In vivo prophylactic and therapeutic study
To evaluate the prophylactic and therapeutic effects of antibodies, six- to eight-week-old male C57BL/6 mice (purchased from Charles river, 213) were randomly assigned to four groups. Mice in the A138 and B026 groups received a single intraperitoneal injection of 20 mg/kg of antibody. The A138 + B026 group received a 1:1 combination of the two antibodies, with a total dose of 20 mg/kg. The control group received an equivalent volume of 400 µL PBS. For viral challenge, mice were intranasally inoculated with either 107 PFU or 109 PFU of VACV-VTT. Mice were monitored daily for signs of morbidity, and euthanasia was performed according to IACUC guidelines when weight loss exceeded 30% of the initial body weight. Virus titers were quantified by homogenizing the lungs and spleens of individual mice, followed by viral plating on confluent Vero cell monolayers.

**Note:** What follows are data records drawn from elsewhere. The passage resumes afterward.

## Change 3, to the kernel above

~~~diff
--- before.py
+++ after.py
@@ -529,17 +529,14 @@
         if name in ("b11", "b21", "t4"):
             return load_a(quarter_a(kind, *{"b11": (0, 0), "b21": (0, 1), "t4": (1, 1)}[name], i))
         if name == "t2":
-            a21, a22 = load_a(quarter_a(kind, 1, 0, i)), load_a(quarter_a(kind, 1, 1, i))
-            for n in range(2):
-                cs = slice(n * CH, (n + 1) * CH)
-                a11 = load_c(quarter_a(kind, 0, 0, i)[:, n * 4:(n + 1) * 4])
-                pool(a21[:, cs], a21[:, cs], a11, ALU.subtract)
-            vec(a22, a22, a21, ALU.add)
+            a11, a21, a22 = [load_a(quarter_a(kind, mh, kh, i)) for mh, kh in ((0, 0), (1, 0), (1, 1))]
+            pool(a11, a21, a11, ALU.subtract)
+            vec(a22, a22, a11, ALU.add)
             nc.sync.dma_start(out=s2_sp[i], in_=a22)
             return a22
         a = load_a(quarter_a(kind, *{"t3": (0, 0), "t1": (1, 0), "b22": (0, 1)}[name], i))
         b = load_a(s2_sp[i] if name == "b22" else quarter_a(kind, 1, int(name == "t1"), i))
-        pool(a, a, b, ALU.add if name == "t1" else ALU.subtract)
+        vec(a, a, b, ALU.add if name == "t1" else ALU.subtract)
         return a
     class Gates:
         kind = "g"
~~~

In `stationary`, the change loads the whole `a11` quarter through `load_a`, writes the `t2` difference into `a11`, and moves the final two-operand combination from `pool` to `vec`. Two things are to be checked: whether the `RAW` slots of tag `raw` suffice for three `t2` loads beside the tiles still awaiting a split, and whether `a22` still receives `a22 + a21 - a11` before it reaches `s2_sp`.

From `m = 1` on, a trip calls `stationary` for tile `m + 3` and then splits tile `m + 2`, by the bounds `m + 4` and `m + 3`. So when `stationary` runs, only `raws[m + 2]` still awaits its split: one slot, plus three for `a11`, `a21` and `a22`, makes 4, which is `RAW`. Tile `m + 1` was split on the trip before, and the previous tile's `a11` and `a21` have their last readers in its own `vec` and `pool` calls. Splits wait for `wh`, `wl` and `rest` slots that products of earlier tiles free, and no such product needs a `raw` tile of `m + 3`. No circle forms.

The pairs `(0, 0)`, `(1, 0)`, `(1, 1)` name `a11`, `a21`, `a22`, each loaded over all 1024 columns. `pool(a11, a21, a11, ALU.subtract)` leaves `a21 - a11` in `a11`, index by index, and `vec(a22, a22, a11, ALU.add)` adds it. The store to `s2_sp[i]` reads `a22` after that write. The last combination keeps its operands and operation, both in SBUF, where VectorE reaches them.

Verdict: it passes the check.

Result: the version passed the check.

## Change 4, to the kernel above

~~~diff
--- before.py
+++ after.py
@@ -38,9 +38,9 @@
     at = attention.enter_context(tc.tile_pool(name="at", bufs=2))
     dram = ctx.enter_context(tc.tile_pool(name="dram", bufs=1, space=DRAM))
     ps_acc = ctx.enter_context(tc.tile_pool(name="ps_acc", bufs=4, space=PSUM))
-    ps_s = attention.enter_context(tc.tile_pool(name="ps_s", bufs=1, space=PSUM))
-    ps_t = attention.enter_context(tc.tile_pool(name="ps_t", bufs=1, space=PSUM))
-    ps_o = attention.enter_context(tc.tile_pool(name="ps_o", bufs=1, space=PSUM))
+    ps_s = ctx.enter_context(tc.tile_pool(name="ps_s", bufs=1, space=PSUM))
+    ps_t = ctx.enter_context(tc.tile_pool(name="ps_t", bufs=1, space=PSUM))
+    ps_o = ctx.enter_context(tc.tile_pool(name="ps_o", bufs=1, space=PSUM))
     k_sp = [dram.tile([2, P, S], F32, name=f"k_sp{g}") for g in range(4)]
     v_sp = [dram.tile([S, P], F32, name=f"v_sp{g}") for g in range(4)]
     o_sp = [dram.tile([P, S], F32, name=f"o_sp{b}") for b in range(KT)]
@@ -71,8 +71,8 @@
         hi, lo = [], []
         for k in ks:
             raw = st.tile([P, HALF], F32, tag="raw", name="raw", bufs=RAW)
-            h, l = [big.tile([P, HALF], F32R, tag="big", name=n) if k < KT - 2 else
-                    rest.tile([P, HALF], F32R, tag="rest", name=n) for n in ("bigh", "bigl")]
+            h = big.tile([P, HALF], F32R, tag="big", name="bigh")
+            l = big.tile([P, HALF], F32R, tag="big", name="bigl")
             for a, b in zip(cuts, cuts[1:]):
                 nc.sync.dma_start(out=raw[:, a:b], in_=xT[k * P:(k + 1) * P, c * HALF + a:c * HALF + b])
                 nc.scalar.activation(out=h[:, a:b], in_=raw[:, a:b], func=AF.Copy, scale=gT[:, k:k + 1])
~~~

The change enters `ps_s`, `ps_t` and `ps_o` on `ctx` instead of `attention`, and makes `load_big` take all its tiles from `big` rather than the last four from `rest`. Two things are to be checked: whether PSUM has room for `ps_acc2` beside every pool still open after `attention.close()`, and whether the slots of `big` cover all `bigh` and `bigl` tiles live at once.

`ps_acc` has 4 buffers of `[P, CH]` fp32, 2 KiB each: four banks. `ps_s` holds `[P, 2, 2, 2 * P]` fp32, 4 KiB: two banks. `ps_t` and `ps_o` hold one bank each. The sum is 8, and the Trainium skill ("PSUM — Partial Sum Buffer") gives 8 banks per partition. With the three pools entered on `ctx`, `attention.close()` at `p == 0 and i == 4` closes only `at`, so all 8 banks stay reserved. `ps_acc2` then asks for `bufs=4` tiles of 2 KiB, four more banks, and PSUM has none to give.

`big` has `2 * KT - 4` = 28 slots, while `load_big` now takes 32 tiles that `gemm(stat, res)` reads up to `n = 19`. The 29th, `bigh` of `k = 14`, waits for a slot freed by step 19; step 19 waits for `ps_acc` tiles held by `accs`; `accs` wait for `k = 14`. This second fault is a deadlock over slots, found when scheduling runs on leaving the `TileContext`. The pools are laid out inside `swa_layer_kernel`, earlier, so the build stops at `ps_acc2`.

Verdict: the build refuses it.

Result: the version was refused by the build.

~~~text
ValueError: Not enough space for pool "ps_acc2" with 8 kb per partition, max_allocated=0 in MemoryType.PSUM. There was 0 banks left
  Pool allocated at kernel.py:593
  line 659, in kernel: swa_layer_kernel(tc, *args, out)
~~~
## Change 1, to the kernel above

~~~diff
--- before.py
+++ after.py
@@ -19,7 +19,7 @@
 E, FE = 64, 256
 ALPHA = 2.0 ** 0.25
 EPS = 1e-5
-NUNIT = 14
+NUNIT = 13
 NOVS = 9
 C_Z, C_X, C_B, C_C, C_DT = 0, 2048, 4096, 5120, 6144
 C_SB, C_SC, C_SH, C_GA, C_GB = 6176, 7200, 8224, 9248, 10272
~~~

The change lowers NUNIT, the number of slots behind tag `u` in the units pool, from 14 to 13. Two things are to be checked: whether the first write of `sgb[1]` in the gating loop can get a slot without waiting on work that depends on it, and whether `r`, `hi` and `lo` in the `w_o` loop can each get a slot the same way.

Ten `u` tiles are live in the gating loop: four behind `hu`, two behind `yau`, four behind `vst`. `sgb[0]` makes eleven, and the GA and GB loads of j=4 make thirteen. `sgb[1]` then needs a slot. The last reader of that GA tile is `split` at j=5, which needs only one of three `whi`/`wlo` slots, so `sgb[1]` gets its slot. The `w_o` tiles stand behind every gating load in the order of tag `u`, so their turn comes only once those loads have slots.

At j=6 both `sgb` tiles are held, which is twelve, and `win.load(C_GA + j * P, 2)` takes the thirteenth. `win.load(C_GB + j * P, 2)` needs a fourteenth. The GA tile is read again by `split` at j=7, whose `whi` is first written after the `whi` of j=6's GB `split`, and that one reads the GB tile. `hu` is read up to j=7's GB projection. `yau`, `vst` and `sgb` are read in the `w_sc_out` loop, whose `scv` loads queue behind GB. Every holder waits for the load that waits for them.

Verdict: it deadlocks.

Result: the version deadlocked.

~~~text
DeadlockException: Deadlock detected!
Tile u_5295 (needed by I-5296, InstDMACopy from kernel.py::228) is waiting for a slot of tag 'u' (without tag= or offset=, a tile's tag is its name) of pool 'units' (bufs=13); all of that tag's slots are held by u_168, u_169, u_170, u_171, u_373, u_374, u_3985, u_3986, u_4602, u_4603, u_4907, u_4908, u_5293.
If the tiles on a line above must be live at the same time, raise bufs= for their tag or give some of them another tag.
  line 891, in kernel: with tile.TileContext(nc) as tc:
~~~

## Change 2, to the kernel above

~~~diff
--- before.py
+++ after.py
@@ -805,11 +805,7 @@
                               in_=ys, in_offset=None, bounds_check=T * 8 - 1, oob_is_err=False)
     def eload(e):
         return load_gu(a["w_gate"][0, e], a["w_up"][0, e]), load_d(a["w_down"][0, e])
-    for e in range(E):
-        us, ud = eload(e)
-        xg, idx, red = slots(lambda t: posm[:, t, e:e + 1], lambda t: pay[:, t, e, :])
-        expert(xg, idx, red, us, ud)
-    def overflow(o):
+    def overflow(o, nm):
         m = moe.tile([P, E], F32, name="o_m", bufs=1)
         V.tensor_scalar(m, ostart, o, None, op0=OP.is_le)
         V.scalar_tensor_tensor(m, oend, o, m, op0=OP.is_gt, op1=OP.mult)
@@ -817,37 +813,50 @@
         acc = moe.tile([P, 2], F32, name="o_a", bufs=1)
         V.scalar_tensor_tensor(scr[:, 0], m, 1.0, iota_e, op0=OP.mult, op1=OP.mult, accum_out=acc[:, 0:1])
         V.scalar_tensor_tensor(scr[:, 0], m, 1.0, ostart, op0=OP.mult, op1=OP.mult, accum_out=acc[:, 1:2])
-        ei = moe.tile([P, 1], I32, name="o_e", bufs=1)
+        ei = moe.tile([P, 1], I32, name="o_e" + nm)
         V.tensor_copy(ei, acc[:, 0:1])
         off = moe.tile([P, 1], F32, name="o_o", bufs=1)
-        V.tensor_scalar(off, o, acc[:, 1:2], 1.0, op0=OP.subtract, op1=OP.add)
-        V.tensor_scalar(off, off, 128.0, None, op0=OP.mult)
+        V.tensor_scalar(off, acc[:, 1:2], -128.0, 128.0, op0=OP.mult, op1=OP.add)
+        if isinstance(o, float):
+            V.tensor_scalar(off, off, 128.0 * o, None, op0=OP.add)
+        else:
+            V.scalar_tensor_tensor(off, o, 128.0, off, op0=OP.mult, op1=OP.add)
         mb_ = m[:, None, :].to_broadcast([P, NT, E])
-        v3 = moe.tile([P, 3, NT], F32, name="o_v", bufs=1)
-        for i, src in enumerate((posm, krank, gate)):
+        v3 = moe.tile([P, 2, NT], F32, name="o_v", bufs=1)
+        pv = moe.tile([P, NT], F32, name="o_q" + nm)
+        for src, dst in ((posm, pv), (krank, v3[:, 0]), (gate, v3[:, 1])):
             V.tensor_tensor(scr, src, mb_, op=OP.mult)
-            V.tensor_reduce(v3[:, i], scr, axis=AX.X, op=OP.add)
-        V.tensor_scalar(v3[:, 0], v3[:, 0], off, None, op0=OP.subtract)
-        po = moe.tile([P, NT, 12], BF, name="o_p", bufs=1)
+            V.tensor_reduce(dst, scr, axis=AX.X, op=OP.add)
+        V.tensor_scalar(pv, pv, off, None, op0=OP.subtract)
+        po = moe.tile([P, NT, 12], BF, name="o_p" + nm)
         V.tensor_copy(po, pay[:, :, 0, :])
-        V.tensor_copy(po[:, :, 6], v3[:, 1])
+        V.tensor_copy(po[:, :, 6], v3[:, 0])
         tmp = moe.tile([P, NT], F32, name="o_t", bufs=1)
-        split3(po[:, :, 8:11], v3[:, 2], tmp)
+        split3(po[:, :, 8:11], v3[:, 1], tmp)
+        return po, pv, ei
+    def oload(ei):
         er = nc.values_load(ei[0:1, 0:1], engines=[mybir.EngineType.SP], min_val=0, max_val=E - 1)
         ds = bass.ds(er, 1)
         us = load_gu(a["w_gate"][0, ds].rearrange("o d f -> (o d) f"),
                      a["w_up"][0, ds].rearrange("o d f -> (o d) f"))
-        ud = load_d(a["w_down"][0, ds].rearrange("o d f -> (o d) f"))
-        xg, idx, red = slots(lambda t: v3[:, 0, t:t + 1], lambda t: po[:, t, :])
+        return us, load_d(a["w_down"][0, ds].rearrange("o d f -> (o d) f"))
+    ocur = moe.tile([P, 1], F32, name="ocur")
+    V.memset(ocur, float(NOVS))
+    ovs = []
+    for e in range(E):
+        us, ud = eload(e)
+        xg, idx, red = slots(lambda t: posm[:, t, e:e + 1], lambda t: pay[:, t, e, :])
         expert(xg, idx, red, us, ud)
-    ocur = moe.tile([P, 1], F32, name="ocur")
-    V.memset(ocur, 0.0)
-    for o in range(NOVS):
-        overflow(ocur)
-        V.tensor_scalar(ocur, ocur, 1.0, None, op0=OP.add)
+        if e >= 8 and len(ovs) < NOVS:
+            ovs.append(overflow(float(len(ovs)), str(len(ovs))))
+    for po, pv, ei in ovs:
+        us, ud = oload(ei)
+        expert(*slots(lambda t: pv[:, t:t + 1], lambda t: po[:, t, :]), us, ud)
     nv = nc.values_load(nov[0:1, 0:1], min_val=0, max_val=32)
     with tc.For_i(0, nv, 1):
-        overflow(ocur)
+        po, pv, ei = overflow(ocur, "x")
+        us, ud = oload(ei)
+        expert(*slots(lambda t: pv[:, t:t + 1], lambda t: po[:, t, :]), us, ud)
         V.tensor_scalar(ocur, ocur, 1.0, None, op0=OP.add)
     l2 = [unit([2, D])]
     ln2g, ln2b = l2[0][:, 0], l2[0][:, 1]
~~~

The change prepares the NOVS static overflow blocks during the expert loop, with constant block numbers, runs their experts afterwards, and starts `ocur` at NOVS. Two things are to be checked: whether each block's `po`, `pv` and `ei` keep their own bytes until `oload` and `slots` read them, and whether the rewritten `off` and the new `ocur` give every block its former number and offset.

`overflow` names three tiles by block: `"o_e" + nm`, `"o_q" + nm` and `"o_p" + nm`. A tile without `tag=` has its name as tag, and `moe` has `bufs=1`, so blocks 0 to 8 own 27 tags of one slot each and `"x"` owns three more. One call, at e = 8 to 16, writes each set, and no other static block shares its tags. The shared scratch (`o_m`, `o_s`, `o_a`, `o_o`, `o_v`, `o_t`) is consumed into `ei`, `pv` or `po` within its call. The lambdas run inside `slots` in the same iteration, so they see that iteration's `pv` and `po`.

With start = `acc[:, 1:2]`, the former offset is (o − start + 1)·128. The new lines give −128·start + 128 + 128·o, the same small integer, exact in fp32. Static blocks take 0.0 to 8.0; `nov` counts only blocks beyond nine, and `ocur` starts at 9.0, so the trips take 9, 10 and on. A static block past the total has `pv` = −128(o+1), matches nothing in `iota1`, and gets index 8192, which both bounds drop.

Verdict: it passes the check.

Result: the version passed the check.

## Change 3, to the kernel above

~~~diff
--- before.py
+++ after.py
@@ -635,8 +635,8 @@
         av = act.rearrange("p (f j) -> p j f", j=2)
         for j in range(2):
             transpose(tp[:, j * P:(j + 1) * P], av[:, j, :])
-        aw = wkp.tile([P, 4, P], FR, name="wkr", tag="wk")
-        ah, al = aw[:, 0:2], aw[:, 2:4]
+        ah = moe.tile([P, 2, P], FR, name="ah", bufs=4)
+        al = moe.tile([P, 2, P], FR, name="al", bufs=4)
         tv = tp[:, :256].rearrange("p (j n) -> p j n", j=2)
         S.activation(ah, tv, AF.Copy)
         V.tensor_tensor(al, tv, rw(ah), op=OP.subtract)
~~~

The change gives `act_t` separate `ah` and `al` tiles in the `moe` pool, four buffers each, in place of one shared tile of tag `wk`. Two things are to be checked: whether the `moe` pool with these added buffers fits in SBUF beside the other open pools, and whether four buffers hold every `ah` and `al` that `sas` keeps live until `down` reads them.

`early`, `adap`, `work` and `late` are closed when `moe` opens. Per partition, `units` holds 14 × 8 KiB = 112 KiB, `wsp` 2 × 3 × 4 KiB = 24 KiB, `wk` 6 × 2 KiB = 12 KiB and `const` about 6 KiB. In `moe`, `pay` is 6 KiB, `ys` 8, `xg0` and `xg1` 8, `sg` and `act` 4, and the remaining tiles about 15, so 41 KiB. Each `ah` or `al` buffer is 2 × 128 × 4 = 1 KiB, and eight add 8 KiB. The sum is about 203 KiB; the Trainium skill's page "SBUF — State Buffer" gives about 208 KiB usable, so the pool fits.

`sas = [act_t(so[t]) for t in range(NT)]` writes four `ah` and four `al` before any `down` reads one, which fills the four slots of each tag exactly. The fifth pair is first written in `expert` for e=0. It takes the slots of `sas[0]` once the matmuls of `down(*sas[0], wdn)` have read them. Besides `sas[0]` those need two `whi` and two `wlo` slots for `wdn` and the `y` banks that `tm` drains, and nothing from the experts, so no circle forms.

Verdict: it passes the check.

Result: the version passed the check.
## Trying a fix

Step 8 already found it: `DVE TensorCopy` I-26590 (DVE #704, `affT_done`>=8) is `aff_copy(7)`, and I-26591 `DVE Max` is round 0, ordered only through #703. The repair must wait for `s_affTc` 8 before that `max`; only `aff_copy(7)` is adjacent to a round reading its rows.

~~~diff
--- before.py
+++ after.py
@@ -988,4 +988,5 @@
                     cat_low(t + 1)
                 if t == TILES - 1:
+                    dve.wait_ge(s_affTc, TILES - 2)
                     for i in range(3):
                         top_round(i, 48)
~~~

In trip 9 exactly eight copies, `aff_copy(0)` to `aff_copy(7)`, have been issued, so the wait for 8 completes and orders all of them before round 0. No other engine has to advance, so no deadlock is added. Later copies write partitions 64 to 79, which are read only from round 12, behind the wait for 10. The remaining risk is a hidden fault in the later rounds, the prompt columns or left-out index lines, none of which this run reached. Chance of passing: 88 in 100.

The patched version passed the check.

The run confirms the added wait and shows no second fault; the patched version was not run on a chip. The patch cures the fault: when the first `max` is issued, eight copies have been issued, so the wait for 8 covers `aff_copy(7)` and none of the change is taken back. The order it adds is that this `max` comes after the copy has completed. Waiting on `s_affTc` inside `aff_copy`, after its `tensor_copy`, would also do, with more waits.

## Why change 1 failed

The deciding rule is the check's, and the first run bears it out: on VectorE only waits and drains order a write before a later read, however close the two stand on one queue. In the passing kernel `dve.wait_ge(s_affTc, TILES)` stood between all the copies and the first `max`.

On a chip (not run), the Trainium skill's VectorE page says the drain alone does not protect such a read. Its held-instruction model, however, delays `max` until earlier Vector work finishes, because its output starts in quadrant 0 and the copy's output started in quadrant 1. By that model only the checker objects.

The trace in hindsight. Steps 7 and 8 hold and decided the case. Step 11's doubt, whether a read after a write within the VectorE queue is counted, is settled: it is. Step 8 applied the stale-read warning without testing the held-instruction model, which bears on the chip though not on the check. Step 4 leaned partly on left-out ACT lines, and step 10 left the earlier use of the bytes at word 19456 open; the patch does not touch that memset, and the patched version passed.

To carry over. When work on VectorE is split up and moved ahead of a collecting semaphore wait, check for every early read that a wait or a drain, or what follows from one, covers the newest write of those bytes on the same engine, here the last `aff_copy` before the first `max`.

To further evaluate the prophylactic and therapeutic efficacy of antibodies, we conducted a study using a mouse model infected with live MPXV36. Three- to four-week-old male BALB/c mice (purchased from Charles river, 211) were randomly assigned to six groups: 7D11, A138, B026, A138 + B026, ScFvA138B026, and PBS. Mice in the 7D11, A138, and B026 groups received a single intraperitoneal injection of 20 mg/kg of antibody. The A138 + B026 group received a 1:1 combination of both antibodies at a total dose of 20 mg/kg. The bivalent antibody group received a total dose of 26.34 mg/kg, adjusted to match the molar concentration of the other antibody groups. The control group was injected with 400 µL of PBS. Mice were intranasally inoculated with 106 PFU of MPXV. Daily monitoring for signs of morbidity was performed, and euthanasia was carried out in accordance with IACUC guidelines for mice that experienced a weight loss exceeding 30% of their initial body weight. Mice were euthanized four days after challenged with MPXV, and their organs were collected for analysis. Virus titers were assessed by homogenizing the lungs, liver, and spleens of individual mice, followed by quantification of viral copies.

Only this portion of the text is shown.